Molecular biophysics as a tool to investigate the bioherbicide effect of essential oils related to their interaction with plant plasma membrane

Essential oils (EOs) are used in an increasingly number of sectors like medicine, cosmetics, food industry and more recently in agronomy. In agronomy, EOs are used as bio-pesticides for their insecticidal, antifungal or bactericidal effects but also as bio-herbicides. Owing to the current attraction for natural products, a better understanding of their mode of biological action for new and optimal applications is of importance. It has been shown that EOs antimicrobial activity, quite well described in the literature, is at least partly due to their interaction with the plasma membrane. They notably change the lipid composition, altering fluidity, leading to various effects which can induce cell lysis, apoptosis or necrosis. Citronellol, a major compound of lemongrass EO was notably shown to have antifungal activities by changing the membrane composition and inhibiting cell growth. Cinnamaldehyde (cinnamon EO) has been reported to have a broad spectrum of antibacterial activity, notably by affecting cell morphology, membrane integrity, permeability and composition.

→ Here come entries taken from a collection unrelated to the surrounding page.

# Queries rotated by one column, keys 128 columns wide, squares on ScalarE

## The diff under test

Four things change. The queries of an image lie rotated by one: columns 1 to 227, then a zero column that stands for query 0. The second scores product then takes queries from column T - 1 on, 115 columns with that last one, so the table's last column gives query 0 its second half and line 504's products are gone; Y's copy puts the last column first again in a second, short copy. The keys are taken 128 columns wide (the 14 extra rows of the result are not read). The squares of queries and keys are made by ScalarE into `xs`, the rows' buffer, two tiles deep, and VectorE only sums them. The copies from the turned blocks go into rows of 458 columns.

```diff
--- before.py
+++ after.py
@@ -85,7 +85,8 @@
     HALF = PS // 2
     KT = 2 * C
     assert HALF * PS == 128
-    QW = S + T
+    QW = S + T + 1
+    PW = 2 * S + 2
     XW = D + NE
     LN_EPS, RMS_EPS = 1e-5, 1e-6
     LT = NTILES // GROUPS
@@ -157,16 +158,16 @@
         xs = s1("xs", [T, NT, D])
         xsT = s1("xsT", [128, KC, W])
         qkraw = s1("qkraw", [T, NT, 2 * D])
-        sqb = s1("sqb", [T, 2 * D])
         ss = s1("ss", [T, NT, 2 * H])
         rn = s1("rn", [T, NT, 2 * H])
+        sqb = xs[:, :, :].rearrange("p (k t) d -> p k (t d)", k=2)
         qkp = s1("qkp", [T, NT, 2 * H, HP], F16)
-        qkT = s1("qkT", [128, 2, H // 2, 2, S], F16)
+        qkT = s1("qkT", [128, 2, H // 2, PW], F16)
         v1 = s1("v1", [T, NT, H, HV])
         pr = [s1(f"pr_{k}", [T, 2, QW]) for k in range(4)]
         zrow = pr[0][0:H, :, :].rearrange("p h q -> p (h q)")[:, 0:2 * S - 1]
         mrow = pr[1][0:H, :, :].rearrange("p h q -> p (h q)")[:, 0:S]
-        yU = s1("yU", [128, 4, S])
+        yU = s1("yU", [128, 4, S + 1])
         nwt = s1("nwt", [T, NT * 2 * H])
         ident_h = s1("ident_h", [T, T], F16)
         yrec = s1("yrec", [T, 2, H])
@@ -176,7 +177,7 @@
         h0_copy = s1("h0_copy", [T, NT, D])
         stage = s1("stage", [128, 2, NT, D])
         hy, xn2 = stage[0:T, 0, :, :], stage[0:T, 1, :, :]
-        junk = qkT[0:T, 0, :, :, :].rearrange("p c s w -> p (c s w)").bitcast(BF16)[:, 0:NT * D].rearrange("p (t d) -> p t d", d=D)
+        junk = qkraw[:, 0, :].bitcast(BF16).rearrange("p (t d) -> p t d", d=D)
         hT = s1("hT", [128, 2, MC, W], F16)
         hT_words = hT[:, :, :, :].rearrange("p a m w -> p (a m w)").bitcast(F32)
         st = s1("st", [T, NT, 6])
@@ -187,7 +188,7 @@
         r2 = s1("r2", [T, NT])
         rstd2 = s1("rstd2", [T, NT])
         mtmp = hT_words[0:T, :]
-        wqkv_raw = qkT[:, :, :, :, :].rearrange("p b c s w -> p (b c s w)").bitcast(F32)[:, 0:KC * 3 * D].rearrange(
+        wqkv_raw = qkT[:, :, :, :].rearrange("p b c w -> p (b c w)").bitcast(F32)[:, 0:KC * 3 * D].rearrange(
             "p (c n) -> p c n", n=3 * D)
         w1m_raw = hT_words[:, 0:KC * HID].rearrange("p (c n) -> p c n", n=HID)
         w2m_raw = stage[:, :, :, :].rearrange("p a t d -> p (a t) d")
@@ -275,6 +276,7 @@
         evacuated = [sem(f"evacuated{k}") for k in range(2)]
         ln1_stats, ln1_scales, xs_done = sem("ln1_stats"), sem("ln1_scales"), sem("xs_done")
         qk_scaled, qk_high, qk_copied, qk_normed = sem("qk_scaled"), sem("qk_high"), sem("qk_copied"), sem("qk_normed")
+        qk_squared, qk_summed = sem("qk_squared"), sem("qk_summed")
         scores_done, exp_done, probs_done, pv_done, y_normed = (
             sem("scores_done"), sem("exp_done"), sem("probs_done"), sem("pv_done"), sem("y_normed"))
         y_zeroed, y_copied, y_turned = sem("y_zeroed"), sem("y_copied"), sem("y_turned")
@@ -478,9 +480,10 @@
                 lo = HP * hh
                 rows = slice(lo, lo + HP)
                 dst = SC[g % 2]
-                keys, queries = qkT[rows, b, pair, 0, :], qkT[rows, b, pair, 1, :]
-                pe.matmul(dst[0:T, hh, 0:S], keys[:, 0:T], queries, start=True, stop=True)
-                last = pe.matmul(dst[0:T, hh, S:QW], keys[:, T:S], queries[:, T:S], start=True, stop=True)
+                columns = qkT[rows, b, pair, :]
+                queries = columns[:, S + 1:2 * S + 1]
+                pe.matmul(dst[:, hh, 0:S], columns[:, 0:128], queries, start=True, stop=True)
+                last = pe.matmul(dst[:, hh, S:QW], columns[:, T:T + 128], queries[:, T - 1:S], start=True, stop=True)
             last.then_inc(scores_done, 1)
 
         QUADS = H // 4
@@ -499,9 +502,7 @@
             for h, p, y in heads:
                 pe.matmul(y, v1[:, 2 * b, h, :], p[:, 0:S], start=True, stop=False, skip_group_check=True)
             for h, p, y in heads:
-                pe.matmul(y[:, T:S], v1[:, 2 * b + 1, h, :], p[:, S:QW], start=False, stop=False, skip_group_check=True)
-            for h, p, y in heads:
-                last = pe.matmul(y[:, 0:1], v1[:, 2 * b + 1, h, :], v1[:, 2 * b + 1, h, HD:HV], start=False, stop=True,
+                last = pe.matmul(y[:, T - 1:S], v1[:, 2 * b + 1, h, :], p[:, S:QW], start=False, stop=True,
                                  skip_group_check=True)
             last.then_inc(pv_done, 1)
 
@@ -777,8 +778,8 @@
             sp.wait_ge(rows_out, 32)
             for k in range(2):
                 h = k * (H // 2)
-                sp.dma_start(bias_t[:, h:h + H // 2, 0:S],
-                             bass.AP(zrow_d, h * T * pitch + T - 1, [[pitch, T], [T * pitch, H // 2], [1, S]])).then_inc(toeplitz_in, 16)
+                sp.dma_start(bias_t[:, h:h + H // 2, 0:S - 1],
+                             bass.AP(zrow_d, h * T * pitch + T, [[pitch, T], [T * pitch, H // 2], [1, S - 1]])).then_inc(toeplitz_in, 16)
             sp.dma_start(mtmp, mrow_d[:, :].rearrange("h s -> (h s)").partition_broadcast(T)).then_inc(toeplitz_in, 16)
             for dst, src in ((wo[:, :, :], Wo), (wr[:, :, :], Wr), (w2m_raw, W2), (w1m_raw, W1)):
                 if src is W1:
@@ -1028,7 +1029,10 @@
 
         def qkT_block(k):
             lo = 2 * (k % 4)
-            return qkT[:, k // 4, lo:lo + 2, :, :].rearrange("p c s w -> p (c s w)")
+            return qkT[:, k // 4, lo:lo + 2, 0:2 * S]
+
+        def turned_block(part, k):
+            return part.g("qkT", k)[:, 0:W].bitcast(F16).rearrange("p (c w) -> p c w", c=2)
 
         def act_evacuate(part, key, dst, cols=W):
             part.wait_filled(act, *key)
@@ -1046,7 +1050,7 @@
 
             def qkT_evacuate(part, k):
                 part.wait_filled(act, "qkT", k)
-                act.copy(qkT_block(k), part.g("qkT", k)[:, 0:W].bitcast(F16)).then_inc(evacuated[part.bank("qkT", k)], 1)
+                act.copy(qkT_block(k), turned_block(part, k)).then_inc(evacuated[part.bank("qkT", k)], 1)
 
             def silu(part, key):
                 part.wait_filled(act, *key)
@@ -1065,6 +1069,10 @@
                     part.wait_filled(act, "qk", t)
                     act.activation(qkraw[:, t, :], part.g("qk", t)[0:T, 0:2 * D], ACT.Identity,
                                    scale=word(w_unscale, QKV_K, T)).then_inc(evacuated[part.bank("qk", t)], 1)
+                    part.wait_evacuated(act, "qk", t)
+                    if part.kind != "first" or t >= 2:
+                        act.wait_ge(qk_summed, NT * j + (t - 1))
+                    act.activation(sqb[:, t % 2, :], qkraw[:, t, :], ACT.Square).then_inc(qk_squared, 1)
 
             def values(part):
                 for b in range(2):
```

We are currently working on the development of a bioherbicide made from Cinnamomum zeylanicum Blume (cinnamon) and Cymbogognon winterianus Jowitt (citronella) EOs. We have shown that the application of the whole EOs and their major individual compounds on the leaves and cotyledons of A. thaliana appears to be promising: when applied on cotyledons or leaves, EOs induce damages that are as important as those observed for commercial herbicides.
Since EOs are small amphiphilic molecules, they can cross the mesh of cell wall and interact directly with the plant plasma membrane (PPM). Modifying the lipid organization could lead to crucial cellular effects, notably on protein function.
We used a unique and original combination of in silico (molecular dynamics simulations) and in vitro (Langmuir monolayers, isothermal calorimetry, fluorescence and infrared spectroscopies) biophysical approaches, previously developed to study structure-function relationships of molecules of biological interest (pharmacological drugs , proteins, peptides, surfactants…) to investigate the interaction of EOs or their individual compounds with bio-mimetic plant plasma membranes to better understand the structure- activity relationships in the context of their bioherbicide activity.